Dynamic data masking
In dynamic data masking, the mask is applied on a copy of the data whenever the system receives a user request.
View-based data masking
In this data masking technique, when a user requests data, based on the access rights of the user, a mask is applied and the user gets a “masked view” of the original data. The masked view is a virtual table. View-based dynamic masking is suitable in test environments where every test user may not have the same data privileges.
Proxy-based data masking
Proxy-based data masking is a newer method of dynamic data masking. In this model, all the data requests go through a proxy system, which runs the data masking as a service. An example of proxy-based masking is the data transaction between an application and a database. If the application issues too many queries for sensitive data like credit card numbers, the proxy system might mask the data. This is to protect the data in the event of hacking or any unauthorized access. In this model, the query result is substituted by the masked data. In a different implementation, the query itself is re-written to run against the masked data copy. The results are then selected from the masked columns of the database.
What are the challenges of data masking?
While the process of masking seems simple, a data masking system faces many challenges in making a meaningful, masked copy of production data.
Format preservation
The data masking system should understand what the data represents. When replacing with inauthentic data, the masking system should preserve the format. This is particularly important for dates and strings of data where the order and format are essential.
Referential integrity
In a relational database, the tables are interconnected with primary keys. When the masking system scrambles or replaces the values of the primary key of a table, the same value should be consistently changed throughout the database.
Gender preservation
While replacing people’s names in a database, the masking system should be aware of male and female names. If the masking system randomly changes the name, the gender distribution in the table will be affected.
Semantic integrity
Most databases enforce rules about the range of permitted values. For example, there might be a range of salaries. The masked data should fall in this range to preserve the meaning (semantics) of the data.
Uniqueness
If the original data in a table is unique, the masking system should supply unique values for each data element. For example, if a table stores the SSNs of employees, after masking, each employee should still have a unique SSN.
The masked data must retain any meaningful frequency distribution—for example, geographic distribution.
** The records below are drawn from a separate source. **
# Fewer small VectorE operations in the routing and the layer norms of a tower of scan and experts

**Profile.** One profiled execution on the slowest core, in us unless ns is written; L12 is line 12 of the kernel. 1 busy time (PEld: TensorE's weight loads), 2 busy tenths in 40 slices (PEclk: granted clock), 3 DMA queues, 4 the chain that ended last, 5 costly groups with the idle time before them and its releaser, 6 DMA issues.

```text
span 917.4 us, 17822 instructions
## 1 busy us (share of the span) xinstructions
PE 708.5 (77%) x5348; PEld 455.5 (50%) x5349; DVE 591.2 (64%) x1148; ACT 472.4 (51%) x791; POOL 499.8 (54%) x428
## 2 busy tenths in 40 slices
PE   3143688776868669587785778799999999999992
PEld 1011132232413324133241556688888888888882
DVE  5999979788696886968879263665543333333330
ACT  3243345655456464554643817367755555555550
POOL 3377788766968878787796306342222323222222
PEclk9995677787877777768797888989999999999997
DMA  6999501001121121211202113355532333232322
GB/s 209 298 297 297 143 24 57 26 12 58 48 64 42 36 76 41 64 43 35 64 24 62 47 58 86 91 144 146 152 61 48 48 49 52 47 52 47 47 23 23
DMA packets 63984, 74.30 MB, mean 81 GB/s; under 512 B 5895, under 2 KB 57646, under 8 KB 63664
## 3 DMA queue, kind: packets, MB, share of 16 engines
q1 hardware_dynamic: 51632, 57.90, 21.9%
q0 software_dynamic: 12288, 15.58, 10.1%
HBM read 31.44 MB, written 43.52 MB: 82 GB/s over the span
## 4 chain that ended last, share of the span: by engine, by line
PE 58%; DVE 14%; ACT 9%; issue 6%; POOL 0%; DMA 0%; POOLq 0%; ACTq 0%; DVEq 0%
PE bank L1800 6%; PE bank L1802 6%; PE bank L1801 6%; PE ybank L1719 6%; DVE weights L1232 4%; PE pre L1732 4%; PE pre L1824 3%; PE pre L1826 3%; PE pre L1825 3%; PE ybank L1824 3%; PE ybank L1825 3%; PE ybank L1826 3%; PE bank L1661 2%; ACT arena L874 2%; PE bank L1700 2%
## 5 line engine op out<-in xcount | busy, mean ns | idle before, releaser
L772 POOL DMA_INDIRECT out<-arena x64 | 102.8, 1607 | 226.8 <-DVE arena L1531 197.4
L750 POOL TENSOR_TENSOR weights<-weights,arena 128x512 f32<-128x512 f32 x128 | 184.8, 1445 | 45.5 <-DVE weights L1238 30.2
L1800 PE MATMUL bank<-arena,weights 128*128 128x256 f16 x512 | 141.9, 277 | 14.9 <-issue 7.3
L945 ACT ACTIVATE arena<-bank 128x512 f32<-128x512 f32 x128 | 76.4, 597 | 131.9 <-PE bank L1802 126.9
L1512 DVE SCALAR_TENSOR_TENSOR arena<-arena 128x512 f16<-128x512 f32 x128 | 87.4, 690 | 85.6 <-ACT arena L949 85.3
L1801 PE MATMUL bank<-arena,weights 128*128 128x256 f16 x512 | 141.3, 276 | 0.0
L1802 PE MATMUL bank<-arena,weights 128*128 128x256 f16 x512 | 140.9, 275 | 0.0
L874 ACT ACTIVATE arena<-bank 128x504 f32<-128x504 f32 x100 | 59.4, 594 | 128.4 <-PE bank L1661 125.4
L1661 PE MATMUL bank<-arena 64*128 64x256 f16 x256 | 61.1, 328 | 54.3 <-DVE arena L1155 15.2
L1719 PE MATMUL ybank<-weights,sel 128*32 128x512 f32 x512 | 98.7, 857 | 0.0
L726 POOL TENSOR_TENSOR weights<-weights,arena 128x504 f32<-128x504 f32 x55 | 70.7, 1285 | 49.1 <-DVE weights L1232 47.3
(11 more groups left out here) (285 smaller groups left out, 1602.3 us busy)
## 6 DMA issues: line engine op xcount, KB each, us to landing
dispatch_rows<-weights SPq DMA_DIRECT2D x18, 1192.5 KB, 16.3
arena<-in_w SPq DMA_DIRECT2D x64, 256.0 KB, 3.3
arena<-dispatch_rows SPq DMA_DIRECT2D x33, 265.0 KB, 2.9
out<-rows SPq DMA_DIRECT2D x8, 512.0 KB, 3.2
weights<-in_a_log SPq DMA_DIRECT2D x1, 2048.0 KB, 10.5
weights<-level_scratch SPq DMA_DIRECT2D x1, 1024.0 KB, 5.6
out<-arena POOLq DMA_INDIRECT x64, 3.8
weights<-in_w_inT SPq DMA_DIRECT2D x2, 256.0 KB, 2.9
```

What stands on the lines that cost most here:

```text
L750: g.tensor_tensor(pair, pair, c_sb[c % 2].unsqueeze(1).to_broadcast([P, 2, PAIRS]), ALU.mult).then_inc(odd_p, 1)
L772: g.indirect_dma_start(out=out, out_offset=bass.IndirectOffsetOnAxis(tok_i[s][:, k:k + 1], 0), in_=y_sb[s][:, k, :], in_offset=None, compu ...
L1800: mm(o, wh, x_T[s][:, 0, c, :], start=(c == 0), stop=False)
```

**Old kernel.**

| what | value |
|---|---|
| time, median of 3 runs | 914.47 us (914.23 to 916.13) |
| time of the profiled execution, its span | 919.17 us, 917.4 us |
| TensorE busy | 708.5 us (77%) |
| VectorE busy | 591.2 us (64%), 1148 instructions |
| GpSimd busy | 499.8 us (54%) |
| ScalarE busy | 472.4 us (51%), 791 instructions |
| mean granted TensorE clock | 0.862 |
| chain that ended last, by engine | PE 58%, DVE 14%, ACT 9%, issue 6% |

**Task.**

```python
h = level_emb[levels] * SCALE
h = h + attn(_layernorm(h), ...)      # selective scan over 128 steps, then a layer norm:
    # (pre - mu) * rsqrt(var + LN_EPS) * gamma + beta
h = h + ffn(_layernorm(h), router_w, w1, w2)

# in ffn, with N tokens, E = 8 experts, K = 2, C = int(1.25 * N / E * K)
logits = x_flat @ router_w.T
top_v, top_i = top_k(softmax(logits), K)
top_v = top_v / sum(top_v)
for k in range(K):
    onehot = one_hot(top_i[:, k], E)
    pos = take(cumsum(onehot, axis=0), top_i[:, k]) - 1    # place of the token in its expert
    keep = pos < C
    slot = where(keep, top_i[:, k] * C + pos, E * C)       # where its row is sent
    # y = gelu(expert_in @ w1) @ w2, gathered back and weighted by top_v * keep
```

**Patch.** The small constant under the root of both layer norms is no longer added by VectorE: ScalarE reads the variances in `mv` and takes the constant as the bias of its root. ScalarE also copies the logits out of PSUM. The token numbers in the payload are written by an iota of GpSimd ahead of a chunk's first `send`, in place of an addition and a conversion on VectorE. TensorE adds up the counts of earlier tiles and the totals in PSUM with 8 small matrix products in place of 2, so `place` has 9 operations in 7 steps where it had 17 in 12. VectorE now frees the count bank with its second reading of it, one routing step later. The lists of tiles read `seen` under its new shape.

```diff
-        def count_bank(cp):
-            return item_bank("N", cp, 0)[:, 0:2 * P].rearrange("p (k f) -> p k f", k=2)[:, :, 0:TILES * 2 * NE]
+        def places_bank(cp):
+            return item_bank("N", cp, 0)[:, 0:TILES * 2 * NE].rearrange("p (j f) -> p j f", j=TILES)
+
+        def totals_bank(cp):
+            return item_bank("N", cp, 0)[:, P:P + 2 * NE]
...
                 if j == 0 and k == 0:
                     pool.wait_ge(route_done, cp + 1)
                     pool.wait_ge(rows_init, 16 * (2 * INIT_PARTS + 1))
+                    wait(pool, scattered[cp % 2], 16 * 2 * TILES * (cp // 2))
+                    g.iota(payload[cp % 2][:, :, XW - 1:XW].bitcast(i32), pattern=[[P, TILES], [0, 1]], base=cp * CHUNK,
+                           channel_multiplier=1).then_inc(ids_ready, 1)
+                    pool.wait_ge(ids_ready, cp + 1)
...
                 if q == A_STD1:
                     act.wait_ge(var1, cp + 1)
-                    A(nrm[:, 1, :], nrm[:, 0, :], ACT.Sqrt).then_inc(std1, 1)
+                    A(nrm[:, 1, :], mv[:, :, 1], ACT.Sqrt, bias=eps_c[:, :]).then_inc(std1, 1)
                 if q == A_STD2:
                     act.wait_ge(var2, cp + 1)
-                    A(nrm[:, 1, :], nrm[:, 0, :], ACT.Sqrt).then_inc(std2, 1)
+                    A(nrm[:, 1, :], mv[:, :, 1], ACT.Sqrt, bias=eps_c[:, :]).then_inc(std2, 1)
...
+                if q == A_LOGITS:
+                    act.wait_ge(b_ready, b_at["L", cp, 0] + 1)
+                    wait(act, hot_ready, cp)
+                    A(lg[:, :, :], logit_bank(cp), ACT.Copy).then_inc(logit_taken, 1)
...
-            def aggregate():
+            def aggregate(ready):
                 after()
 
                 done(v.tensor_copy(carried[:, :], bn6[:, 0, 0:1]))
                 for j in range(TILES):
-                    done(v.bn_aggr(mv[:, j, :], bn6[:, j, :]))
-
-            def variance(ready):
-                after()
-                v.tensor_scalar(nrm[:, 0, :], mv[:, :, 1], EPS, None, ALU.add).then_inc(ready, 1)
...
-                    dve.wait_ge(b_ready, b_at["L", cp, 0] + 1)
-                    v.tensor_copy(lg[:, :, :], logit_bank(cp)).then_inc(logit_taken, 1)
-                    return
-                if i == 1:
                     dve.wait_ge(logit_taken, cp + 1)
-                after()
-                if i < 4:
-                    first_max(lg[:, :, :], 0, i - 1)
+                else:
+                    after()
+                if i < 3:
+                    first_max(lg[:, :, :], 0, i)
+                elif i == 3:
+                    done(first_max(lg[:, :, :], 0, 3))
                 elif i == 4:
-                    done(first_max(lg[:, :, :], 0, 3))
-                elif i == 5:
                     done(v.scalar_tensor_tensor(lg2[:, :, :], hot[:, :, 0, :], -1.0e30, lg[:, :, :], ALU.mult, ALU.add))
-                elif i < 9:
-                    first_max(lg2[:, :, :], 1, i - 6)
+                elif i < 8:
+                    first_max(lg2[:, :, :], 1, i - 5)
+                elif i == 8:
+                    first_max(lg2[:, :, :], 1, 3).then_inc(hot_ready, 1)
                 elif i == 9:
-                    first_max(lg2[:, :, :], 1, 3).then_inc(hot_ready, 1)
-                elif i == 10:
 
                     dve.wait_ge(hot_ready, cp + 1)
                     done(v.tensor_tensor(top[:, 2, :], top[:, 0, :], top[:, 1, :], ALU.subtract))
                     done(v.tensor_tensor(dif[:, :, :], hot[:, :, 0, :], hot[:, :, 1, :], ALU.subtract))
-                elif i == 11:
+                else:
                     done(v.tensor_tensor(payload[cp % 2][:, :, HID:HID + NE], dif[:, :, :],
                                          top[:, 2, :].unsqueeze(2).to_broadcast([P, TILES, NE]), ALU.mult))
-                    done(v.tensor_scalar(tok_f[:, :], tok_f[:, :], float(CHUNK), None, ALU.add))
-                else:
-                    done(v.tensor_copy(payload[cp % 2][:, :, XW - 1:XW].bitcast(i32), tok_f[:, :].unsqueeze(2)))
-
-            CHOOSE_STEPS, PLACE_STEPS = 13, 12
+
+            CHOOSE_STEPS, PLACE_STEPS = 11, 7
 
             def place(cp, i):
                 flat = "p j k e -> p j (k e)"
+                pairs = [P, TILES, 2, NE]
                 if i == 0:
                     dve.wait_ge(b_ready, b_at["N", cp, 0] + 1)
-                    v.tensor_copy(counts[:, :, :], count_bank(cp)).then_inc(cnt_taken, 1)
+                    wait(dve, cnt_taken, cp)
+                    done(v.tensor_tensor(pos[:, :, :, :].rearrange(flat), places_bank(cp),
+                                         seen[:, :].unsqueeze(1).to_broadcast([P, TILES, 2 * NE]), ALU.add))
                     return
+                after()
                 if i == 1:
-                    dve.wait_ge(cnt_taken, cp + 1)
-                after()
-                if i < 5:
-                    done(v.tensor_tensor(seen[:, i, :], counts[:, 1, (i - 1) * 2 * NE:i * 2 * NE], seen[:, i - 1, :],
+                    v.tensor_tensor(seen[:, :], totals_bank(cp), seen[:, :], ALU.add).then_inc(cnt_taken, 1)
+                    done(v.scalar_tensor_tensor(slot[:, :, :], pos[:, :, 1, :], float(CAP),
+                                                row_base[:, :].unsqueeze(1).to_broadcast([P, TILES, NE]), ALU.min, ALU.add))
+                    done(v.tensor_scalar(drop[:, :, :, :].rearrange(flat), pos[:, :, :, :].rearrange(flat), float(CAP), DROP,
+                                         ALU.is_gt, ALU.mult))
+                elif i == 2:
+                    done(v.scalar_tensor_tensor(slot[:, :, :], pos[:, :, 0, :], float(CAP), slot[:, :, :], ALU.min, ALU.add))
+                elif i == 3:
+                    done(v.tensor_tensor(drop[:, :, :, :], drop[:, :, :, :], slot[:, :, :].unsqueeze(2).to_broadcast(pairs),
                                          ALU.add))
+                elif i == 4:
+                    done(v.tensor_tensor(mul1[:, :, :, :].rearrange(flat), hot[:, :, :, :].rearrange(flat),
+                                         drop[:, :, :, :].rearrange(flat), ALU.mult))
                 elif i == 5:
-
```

The average value of columns in the masked data should also be close to the original data.
What are the benefits of data masking?
Protects against data security threats
Data masking is an effective solution for various data security threats like data leaks, hacking, insecure data interfaces, or intentional data misuse.
Allows business data to be used for testing
Data masking lets companies use valuable business data for testing and training purposes, without having to worry about leaking original data.
Allows information sharing
Organizations can outsource their data-related tasks and provide production data to third-party vendors.
Preserves data format and structure
Data masking preserves the structure and format of the original data, which makes it an ideal technique to assist non-production procedures and research.